I am new to PyTorch and trying to understand how I should code multi-process with no_grad(). Below is the requirement.
I am working on converting a c++ program which was used in a paper to convert nodes to vectors, so it can be used for ML tasks. I basically initialize the weight vector of size V x d (V - number of nodes, d - embedding size) with values between -0.5 to 0.5. Then we sample nodes as u, v, and neg_v, where u & v has an edge and u & neg_v does not have an edge.

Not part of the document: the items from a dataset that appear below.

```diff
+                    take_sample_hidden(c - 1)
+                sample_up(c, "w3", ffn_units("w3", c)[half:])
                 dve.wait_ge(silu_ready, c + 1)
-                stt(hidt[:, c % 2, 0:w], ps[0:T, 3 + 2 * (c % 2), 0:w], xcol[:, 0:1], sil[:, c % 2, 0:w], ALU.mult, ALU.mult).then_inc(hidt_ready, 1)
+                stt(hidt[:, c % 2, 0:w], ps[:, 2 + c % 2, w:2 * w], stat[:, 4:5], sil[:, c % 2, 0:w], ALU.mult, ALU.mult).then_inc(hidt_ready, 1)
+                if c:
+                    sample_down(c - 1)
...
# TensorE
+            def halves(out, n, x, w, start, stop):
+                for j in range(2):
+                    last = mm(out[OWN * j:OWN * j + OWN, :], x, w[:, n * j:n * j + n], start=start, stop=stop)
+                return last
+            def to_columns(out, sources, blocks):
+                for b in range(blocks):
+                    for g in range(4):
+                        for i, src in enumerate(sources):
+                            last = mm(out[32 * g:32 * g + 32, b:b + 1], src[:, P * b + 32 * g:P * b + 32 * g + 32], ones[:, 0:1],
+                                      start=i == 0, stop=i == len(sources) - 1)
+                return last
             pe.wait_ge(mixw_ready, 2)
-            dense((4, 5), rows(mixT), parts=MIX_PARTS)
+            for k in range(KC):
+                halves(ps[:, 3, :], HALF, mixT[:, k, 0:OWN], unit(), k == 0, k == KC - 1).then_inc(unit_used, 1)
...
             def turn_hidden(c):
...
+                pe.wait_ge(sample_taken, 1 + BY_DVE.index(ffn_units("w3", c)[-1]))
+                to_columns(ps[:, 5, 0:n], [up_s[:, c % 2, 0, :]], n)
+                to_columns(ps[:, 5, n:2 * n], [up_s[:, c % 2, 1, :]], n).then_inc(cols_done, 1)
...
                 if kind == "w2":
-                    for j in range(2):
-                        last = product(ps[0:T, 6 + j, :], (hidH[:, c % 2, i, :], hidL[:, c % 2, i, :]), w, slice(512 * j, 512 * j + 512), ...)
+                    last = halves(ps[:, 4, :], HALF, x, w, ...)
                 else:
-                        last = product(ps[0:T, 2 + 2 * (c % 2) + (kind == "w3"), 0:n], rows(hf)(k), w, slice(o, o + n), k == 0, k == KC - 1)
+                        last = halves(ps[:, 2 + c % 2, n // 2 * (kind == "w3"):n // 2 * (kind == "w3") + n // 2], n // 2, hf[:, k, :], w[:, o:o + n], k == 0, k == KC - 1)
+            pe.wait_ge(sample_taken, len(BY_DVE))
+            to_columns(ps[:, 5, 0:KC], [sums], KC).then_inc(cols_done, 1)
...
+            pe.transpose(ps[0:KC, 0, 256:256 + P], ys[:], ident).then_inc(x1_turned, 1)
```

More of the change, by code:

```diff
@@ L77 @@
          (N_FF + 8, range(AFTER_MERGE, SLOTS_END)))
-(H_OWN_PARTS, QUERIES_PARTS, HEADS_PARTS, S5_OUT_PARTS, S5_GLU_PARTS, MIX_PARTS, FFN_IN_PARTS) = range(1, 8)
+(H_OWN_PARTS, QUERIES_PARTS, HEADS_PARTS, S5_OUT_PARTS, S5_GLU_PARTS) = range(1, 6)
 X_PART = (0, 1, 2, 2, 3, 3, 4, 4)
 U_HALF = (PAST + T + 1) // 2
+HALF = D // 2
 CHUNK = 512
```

The calculation selects the weight(embedding) of respective nodes and uses the below logic for calculating scores.
if we sample u, v:
score = -bias
score += weight[u] * weight[v]
score = (1 - fast_Sigmoid(score)) * lr
weight[u] += weight[v] * score
weight[v] += weight[u] * score
if we sample u, neg_v:
score = -bias
score += weight[u] * weight[neg_v]
score = - fast_Sigmoid(score) * lr
weight[u] += weight[neg_v] * score
weight[neg_v] += weight[u] * score
since all this are performed in a single go and we want to have faster calculation, we came across with torch.no_grad() (" Disabling gradient calculation is useful for inference when you are sure that you will not call backward(). it will reduce memory consumption") and we are using no_grad(). How to multiple-process this training along with memory sharing. Looking for some details about it!!.